Still, the good news is that you can hand off 80% of your applications logic/processing to your users. The other 20% will be 1) a node.js instance for things like sending emails or checking recaptcha and 2) record validation functions running in your couchdb, and 3) map/reduce (query) functions. These three things cannot be offloaded to something "untrusted" like a user-agent.

Requiring unique email while not divulging emails of existing users

On a standard web signup form, users are required to have a unique email for the site.
if the email is already in use, a new user cannot be created with that email - but this opens op for exploiting this to find out, what emails are members of the site (at least check if a specific email is in use).
Making sure a bot cannot mass-query is fairly straightforward - but is there a way to avoid it entirely?
The best thing I can come up with is letting the user create process fail with an unknown error and shooting an email to the address in the background, explaining password reset procedures.
Am I missing a better option?
Update:
I want to avoid taking the new user out of the registration process for the 99.9% of the time, when the email is actually unique. So halting the registration process to wait for the user to click a link in an email is not a perfect solution, although maybe viable in some use cases.
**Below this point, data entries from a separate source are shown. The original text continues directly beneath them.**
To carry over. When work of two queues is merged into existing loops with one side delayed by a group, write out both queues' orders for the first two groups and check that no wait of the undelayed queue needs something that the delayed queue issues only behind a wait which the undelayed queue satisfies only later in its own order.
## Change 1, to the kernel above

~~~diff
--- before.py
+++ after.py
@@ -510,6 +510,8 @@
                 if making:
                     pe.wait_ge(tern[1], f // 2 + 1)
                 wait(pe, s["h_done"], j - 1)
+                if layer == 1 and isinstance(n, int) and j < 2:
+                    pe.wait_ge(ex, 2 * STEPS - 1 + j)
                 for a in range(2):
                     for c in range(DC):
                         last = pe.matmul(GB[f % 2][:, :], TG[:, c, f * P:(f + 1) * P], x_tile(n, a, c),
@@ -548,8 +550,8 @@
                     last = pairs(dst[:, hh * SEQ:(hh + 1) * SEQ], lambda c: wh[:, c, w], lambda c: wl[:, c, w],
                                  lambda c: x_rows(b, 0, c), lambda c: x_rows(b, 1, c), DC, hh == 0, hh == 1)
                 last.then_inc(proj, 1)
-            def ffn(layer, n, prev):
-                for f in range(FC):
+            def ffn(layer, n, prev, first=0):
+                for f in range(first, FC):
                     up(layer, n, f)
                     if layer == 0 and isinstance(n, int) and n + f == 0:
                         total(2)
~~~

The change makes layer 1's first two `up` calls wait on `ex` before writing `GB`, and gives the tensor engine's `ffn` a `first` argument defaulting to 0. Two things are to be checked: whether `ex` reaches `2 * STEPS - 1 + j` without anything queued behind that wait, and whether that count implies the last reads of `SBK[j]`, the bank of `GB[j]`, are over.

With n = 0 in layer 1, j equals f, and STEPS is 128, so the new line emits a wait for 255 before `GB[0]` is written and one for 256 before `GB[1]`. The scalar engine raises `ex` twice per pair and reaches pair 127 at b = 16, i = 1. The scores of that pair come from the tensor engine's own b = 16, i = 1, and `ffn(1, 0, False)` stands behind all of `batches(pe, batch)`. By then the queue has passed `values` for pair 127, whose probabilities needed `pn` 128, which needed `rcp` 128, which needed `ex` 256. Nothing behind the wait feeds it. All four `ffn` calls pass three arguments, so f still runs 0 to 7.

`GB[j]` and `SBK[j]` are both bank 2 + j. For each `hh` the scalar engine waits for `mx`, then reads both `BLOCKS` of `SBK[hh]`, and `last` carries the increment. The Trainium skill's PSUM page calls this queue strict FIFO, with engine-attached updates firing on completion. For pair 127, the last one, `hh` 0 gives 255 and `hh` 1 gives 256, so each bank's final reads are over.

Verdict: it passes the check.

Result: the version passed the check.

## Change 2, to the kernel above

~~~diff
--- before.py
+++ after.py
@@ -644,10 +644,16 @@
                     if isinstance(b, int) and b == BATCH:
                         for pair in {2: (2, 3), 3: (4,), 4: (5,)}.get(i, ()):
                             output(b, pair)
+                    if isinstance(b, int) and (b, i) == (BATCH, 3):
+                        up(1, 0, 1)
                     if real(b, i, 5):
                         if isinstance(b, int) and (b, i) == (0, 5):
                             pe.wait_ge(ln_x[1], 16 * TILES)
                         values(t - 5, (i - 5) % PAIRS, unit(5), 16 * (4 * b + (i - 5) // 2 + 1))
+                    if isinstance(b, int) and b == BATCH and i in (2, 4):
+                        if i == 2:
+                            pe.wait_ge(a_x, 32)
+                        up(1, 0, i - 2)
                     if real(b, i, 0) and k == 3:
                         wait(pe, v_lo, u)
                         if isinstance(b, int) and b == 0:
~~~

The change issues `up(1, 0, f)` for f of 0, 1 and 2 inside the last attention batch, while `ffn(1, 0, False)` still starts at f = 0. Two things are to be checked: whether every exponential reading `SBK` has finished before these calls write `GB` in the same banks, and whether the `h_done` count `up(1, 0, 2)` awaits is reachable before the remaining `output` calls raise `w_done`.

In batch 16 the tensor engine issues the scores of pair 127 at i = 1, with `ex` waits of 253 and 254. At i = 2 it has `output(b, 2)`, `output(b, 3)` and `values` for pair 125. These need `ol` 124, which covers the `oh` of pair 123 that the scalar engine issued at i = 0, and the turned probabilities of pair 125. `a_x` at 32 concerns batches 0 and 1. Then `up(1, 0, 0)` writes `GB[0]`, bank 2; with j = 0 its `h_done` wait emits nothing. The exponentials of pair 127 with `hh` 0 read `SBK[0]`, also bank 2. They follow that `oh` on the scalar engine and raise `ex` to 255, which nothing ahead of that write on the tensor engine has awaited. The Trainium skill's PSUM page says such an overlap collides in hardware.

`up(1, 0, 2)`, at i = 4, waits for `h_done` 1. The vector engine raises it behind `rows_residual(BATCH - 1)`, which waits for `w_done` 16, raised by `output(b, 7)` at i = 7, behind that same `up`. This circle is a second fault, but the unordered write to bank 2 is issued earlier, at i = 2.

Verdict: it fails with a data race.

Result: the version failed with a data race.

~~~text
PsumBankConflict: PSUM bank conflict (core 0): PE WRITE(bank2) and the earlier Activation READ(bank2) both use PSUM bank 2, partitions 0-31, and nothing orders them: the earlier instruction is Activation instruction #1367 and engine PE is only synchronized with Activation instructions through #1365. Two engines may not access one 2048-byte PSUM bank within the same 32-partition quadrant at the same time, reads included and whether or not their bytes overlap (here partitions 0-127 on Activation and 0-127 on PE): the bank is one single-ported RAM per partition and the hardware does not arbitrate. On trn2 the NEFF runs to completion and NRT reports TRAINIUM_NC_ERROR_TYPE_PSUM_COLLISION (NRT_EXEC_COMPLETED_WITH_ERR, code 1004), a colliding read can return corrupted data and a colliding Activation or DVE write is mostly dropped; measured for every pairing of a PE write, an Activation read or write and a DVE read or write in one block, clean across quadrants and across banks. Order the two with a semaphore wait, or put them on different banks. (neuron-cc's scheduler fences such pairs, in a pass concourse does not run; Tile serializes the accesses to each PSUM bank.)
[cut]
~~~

Let the registration continue as normal, but in the confirmation email you should say:
"You allready have an accout bla, click here to cancel this registration, or continue with new registration and delete your current account"
That way, the spammers never know the better, and its very user friendly.
You could print on the web-page something along this:
An email is sent to you to verify the email address. Check your mail and click the included (shared-secret) link.
I.e. you probably have to verify the users email anyway, s.t. you can do it at this location of dialog ...
Many sites send a mail to the specified email address containing a randomly generated verification code and only accept the user registration once the user has confirmed they were able to read that mail and obtain the verification code. Usually the mail contains an URL that the user can simply click to confirm.
If you do that, all you need to do is make the confirmation email instead tell the user that they've already registered and explain the password reset procedure.
Whatever web development framework probably has a package that handles confirmation mails.
Note that you have to think about the case where a user had an email address and used it to register to your site, then they vanished without changing the address and stopped using the address, and another user now has the address and wants to register. There's no easy answer here.
ADDED: You add that you don't want a confirmation email so that the registration proceeds immediately. This requirement is contradictory with unique email addresses, because you don't know that the email address supplied by the user is legitimate until it's been confirmed, and there's no point in enforcing the uniqueness of a user-chosen string that just happens to be formatted like an email address (if you want a unique user name, it doesn't need to be formatted like an email address).
If you want to keep instant registration, you'll have to treat email addresses as just an untrusted text field until confirmed. That means that every action that requires your site to send a mail must bomb out if the user hasn't confirm his email address. The confirmation process remains pretty much the same, but now, if the address is a duplicate, the user must either be given the option to merge the two accounts (which sound difficult), or told that he must close one of the two accounts or change the email address associated with one of the two accounts.